Возвратился Чепурный совсем веселым и счастливым.
— Знаешь, Копенкин, когда я в воде — мне кажется, что я до точности правду знаю… А как заберусь в ревком, все мне чего-то чудится да представляется…
— А ты занимайся на берегу.
— Тогда губернские тезисы дождь намочит, дурной ты человек!
Копенкин не знал, что такое тезис, — помнил откуда-то это слово, но вполне бесчувственно.
— Раз дождь идет, а потом солнце светит, то тезисы ты не жалей, — успокоительно сказал Копенкин. — Все равно ведь хлеб вырастет.
Чепурный усиленно посчитал в уме и помог уму пальцами.
— Значит, ты три тезиса объявляешь?
— Ни одного не надо, — отвергнул Копенкин. — На бумаге надо одни песни на память писать.
— Как же так? Солнце тебе — раз тезис! Вода — два, а почва — три.
— А ветер ты забыл?
— С ветром — четыре. Вот и все. Пожалуй, это правильно. Только знаешь, если мы в губернию на тезисы отвечать не будем, что у нас все хорошо, то оттуда у нас весь коммунизм ликвидируют.
— Нипочем, — отрек такое предположение Копенкин. — Там же такие, как и мы!
— Такие-то такие, только пишут непонятно и все, знаешь, просят побольше учитывать да потверже руководить… А чего в Чевенгуре учитывать и за какое место людьми руководить?
— Да а мы-то где ж будем?! — удивился Копенкин. — Разве ж мы позволим гаду пролезть! У нас сзади Ленин живет!
Чепурный рассеянно пробрался в камыш и нарвал бледных, ночного немощного света цветов. Это он сделал для Клавдюши, которой мало владел, но тем более питал к ней озабоченную нежность.
После цветов Чепурный и Копенкин оделись и направились берегом реки — по влажному травяному покрову. Чевенгур отсюда казался теплым краем — видны были освещенные солнцем босые люди, наслаждающиеся воздухом и свободой с непокрытыми головами.
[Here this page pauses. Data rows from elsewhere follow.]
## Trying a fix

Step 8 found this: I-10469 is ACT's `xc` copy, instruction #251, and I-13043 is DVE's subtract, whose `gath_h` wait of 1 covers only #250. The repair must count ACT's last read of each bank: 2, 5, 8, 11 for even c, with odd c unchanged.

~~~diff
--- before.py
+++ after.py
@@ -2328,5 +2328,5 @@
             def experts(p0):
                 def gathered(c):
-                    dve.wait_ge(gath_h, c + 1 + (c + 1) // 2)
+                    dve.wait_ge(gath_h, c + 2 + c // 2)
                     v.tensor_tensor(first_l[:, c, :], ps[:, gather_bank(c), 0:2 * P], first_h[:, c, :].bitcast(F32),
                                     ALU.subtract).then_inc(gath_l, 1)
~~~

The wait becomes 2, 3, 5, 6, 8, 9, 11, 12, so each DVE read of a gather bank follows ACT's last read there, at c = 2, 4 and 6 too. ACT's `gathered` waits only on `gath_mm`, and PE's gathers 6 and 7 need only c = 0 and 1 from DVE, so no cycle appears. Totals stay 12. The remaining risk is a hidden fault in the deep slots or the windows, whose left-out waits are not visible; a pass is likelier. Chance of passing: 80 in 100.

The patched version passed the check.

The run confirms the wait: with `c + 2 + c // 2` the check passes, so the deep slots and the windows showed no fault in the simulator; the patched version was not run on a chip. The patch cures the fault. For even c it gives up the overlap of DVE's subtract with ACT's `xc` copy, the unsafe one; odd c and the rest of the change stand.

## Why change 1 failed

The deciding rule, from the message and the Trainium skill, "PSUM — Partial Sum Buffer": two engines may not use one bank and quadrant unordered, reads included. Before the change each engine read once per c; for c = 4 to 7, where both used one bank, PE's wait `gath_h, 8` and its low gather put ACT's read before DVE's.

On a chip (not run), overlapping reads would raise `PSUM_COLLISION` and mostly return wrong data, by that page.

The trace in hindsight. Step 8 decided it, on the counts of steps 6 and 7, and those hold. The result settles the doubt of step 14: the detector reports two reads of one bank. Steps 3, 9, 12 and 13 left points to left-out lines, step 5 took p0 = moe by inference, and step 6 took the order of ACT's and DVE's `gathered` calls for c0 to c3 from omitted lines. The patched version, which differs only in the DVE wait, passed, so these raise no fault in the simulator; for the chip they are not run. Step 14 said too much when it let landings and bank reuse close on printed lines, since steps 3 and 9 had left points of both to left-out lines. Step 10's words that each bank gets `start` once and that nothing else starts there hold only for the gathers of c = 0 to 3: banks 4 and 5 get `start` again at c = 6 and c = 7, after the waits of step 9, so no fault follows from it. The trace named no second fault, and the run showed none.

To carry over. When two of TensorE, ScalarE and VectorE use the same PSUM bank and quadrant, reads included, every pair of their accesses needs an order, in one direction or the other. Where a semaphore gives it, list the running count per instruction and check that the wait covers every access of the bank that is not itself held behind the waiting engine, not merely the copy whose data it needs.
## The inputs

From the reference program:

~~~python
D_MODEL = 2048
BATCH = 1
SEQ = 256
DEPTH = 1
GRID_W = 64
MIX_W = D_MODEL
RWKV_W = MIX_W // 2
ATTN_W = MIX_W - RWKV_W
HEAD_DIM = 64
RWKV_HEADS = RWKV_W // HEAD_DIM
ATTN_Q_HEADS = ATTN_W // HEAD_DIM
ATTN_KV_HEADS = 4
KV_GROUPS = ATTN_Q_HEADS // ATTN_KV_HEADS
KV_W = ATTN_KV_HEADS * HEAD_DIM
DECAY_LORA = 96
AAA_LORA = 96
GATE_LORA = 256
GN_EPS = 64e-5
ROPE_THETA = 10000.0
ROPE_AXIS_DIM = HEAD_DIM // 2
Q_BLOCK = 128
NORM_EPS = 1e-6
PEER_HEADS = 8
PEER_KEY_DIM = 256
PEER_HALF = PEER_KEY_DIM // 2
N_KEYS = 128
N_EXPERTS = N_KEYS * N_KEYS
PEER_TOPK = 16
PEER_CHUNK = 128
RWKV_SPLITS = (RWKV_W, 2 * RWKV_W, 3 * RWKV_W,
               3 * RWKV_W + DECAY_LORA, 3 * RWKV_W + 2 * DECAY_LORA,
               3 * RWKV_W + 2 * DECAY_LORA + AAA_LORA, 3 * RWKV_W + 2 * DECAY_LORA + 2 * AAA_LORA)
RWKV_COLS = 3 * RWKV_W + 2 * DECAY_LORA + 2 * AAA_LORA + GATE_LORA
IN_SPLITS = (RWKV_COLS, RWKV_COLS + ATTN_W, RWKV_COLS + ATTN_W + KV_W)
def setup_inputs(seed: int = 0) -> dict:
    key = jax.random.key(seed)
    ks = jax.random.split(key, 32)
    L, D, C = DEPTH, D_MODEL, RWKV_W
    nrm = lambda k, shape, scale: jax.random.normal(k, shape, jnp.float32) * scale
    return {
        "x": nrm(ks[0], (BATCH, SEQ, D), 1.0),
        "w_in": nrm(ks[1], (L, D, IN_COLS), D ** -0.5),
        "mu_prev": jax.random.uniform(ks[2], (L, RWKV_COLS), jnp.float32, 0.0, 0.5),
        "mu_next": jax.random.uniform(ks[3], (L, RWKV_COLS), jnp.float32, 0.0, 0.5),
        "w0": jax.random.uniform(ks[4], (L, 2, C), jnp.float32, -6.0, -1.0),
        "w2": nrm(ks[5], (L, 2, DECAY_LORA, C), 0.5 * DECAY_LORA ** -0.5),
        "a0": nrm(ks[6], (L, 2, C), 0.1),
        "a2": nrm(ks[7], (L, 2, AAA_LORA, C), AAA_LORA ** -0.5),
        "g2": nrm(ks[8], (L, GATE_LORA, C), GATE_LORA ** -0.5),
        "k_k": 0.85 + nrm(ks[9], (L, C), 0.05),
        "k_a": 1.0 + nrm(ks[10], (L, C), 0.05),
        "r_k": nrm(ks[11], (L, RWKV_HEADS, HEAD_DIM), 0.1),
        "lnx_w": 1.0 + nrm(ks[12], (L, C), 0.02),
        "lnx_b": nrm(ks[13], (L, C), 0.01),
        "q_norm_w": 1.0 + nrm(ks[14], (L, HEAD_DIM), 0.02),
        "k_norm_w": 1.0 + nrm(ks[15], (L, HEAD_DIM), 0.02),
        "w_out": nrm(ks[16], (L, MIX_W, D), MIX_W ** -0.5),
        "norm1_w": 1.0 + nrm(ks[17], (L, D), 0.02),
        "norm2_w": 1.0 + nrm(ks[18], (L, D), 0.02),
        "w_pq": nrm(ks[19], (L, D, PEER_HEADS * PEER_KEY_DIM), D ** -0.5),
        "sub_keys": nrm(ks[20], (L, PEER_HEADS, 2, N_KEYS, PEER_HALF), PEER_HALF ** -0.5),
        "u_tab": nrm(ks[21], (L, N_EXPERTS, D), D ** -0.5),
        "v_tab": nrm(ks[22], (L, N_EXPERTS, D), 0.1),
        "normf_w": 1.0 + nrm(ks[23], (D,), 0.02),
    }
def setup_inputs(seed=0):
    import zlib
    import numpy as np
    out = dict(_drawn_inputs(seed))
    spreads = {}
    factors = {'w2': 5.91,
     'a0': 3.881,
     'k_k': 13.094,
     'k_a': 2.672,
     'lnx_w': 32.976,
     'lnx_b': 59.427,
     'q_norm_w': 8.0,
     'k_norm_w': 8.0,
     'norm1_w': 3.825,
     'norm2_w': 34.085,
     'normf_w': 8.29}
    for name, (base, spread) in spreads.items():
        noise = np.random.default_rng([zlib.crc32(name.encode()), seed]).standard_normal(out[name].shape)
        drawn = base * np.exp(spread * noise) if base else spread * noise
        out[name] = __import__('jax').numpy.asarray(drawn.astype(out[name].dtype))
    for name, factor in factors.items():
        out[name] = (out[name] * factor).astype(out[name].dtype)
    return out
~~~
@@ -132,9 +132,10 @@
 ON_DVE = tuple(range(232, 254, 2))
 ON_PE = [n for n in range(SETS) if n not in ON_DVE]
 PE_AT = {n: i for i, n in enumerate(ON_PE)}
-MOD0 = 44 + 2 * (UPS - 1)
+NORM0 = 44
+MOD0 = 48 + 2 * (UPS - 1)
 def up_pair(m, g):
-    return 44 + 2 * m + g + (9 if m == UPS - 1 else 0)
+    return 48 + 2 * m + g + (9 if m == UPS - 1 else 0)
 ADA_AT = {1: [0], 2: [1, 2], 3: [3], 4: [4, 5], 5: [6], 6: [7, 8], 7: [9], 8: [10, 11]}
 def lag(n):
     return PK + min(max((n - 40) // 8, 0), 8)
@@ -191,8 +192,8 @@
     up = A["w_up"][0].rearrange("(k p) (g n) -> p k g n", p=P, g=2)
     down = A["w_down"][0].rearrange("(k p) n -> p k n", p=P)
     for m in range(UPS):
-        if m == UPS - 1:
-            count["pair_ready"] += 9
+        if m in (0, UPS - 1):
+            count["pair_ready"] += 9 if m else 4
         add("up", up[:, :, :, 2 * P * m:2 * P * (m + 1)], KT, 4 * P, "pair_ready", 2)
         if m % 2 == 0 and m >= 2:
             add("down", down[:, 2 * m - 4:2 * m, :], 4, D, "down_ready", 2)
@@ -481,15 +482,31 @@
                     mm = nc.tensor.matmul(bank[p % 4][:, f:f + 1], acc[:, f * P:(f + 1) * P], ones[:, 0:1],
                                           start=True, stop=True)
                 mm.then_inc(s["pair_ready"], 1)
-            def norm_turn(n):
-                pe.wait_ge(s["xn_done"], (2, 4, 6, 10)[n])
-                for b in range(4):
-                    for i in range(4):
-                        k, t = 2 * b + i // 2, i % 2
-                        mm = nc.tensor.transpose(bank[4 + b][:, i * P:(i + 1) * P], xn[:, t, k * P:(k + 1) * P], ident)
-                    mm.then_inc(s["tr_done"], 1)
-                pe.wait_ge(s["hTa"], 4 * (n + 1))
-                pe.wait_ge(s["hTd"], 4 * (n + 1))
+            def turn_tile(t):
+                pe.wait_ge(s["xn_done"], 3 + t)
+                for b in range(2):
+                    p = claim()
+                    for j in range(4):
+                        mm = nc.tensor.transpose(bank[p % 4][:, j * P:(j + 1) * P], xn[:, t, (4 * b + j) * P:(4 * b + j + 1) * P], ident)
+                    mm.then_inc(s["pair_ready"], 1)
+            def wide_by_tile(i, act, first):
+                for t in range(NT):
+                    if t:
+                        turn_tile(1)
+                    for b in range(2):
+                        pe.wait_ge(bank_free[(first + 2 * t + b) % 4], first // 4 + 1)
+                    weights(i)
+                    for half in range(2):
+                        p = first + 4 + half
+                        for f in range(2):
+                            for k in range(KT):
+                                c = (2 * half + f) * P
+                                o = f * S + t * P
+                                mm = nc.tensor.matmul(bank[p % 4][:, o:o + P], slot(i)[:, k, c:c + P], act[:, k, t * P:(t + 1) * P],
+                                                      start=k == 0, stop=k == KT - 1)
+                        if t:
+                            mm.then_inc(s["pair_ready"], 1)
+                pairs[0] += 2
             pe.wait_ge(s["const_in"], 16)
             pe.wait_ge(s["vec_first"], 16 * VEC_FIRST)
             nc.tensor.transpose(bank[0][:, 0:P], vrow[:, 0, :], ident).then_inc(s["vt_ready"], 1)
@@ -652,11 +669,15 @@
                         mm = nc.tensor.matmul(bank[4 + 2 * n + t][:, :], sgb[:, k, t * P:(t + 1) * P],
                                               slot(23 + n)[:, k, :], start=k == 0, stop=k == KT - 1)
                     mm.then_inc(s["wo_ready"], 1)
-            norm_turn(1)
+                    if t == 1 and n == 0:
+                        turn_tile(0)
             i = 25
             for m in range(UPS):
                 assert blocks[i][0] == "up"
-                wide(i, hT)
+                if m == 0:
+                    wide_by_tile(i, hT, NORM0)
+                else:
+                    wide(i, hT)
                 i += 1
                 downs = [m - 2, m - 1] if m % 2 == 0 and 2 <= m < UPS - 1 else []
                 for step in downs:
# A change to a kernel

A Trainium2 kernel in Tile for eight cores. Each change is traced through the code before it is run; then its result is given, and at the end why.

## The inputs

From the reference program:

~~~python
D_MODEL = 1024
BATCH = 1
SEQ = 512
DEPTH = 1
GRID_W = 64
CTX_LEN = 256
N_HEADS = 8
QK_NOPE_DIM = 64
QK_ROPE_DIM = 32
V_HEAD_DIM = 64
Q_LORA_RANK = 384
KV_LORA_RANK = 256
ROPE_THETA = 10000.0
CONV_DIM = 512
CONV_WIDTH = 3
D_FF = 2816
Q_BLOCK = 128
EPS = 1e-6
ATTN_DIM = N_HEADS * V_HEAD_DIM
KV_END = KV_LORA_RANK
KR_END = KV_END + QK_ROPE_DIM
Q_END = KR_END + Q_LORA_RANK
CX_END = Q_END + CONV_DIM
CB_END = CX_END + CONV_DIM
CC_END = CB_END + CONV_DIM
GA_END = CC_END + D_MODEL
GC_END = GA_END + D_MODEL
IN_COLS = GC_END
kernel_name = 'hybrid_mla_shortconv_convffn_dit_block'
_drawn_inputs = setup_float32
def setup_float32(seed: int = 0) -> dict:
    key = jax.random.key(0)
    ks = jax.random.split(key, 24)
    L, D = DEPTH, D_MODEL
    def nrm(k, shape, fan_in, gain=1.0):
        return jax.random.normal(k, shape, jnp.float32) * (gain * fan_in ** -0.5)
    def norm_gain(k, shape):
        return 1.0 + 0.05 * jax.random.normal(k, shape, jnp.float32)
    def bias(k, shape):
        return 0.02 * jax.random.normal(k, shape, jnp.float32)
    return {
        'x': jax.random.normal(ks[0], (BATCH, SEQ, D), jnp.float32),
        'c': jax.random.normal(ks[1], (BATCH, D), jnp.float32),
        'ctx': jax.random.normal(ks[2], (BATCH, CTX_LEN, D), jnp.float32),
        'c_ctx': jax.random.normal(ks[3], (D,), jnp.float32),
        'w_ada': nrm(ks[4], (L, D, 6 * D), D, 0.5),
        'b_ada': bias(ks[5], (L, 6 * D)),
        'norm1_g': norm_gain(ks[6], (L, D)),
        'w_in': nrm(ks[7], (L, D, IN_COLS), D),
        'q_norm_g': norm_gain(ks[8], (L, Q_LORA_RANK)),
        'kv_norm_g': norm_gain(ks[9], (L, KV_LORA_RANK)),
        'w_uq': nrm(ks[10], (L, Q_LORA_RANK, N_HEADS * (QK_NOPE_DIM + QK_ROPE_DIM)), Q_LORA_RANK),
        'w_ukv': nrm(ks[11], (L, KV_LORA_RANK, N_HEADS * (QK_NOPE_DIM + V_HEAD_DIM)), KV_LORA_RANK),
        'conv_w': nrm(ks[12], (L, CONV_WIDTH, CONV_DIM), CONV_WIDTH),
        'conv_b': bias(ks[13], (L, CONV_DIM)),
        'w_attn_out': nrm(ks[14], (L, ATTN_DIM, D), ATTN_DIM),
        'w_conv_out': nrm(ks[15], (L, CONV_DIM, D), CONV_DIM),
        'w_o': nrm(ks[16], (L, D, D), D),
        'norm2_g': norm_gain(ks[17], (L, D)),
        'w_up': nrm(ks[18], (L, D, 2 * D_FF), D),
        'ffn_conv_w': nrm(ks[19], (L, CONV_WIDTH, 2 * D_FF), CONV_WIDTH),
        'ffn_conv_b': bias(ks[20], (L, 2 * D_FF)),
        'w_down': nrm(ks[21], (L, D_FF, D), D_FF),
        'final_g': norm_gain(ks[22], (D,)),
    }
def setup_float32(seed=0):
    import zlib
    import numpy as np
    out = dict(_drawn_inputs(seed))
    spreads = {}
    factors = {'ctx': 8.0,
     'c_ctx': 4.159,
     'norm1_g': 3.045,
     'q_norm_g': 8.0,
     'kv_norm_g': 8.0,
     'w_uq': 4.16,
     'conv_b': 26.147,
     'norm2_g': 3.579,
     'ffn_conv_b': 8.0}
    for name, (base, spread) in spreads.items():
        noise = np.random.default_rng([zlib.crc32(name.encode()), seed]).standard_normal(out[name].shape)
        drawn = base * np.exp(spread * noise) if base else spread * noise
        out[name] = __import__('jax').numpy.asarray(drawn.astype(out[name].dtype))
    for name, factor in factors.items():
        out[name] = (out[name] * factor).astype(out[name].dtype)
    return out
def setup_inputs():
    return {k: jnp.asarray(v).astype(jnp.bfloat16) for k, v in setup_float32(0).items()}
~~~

— Нынче хорошо, — отвлеченно проговорил Чепурный. — Вся теплота человека наружи! — И показал рукой на город и на всех людей в нем. Потом Чепурный вложил два пальца в рот, свистнул и в бреду горячей внутренней жизни снова полез в воду, не снимая шинели; его томила какая-то черная радость избыточного тела — и он бросился сквозь камыш в чистую реку, чтобы там изжить свои неясные, тоскующие страсти.
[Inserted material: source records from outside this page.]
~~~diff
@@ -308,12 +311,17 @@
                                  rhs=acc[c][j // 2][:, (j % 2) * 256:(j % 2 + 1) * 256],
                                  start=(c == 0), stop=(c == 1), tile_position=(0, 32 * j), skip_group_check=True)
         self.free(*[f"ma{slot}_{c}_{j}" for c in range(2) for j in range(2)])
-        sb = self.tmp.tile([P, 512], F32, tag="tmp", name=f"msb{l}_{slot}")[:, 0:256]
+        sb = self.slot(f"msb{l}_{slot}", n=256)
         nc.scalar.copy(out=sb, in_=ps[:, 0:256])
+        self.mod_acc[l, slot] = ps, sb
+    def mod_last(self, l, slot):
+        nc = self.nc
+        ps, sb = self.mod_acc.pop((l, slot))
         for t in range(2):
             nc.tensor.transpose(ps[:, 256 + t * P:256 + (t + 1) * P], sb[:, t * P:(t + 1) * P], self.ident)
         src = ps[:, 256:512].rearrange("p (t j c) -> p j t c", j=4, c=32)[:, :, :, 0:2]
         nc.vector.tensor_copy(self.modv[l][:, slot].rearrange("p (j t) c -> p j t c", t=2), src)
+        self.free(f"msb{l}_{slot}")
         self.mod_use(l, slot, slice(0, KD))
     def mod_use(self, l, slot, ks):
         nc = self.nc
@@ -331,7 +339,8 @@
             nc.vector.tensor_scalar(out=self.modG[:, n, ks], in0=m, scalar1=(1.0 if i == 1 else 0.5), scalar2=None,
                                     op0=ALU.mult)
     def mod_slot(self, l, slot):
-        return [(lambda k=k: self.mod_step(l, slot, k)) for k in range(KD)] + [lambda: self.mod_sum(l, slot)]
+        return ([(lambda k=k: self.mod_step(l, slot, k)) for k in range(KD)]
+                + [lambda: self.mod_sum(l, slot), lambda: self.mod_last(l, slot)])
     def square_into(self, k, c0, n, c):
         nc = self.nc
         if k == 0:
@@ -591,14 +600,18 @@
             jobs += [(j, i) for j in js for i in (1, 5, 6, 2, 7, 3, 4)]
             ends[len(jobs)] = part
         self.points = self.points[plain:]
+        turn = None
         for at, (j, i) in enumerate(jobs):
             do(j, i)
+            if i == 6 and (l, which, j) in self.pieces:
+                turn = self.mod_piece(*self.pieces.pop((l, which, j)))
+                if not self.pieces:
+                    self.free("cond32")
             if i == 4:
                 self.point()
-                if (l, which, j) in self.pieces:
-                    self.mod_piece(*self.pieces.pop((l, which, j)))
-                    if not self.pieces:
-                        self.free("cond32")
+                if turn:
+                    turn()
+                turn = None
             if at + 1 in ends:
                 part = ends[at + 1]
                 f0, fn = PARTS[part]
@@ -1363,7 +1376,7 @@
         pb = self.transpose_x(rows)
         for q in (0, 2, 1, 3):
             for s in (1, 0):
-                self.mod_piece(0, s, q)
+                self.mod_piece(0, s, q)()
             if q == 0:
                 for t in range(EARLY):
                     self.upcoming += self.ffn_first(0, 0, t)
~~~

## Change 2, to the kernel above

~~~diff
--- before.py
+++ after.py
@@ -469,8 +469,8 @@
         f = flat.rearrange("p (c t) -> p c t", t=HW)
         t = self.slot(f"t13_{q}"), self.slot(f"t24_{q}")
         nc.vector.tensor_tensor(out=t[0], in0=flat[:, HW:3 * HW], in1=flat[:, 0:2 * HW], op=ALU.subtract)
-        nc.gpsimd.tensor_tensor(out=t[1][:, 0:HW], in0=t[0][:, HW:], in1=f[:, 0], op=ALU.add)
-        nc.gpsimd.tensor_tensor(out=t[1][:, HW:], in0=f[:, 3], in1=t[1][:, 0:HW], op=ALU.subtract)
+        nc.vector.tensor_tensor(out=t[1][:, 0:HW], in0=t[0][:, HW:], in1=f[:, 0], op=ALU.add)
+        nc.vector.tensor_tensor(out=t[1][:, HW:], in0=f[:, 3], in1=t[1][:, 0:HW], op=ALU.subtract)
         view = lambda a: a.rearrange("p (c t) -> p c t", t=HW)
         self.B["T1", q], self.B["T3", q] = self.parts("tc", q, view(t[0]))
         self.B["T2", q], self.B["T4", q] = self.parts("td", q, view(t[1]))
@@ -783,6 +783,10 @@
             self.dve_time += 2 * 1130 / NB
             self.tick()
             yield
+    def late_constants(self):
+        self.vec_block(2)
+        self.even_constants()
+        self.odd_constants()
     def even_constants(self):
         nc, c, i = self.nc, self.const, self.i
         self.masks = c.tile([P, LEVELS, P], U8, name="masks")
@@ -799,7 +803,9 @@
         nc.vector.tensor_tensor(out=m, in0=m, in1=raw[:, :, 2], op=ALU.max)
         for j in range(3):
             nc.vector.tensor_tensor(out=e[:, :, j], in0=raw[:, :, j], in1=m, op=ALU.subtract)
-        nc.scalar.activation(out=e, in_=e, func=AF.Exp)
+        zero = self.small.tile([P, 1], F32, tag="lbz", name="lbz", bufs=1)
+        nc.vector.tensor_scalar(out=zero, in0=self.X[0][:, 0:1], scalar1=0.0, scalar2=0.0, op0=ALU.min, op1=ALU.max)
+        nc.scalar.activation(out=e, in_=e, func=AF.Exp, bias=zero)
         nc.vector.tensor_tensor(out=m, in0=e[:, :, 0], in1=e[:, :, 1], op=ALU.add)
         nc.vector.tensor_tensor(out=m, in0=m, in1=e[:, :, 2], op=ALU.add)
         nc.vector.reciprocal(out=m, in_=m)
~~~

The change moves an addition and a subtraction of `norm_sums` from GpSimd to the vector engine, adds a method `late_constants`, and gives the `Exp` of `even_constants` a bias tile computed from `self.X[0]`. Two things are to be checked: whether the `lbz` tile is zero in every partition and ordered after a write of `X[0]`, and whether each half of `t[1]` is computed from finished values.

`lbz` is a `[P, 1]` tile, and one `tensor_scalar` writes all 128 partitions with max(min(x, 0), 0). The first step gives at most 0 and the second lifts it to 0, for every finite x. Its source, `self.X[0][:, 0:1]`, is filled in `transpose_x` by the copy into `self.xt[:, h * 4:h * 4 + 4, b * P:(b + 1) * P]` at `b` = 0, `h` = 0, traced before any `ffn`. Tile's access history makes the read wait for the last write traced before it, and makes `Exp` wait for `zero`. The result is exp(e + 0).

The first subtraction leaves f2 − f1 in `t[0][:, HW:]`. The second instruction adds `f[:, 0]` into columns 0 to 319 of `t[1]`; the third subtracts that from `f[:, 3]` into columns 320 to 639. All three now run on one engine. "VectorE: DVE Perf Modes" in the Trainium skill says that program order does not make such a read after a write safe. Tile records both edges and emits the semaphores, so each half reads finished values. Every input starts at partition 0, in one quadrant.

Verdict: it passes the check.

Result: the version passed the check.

— Он думает, весь свет на волю коммунизма отпустил: радуется, бродяга! — осудил поступок Чепурного Копенкин. — А мне ничего здесь не видится!
В камышах стояла лодка, и в ней молча сидел голый человек; он задумчиво рассматривал тот берег реки, хотя мог бы туда доплыть на лодке. Копенкин увидел его слабое ребристое тело и болящий глаз.
— Ты Пашинцев или нет? — спросил Копенкин.
— Да, а то кто же! — сразу ответил тот.
— Но тогда зачем ты оставил пост в ревзаповеднике?
Пашинцев грустно опустил свою укрощенную голову.
— Я оттуда низко удален, товарищ!
— А ты бы бомбами…
— Рано их разрядил, оказалось, — и вот зато теперь скитаюсь без почета, как драматический псих.
Копенкин ощутил презрение к дальним белым негодяям, ликвидировавшим ревзаповедник, и ответную силу мужества в самом себе.
— Не горюй, товарищ Пашинцев: белых мы, не сходя с коня, порасходуем, а ревзаповедник на сыром месте посадим. Что ж у тебя осталось нынче?
Пашинцев поднял со дна лодки нагрудную рыцарскую кольчугу.
— Мало, — определил Копенкин. — Одну грудь только обороняет.
— Да голова — черт с ней, — не ценил Пашинцев. — Сердце мне дороже всего… Есть кой-что и на башку и в руку. — Пашинцев показал вдобавок еще небольшой доспех — лобовое забрало с привинченной навеки красной звездой — и последнюю пустую гранату.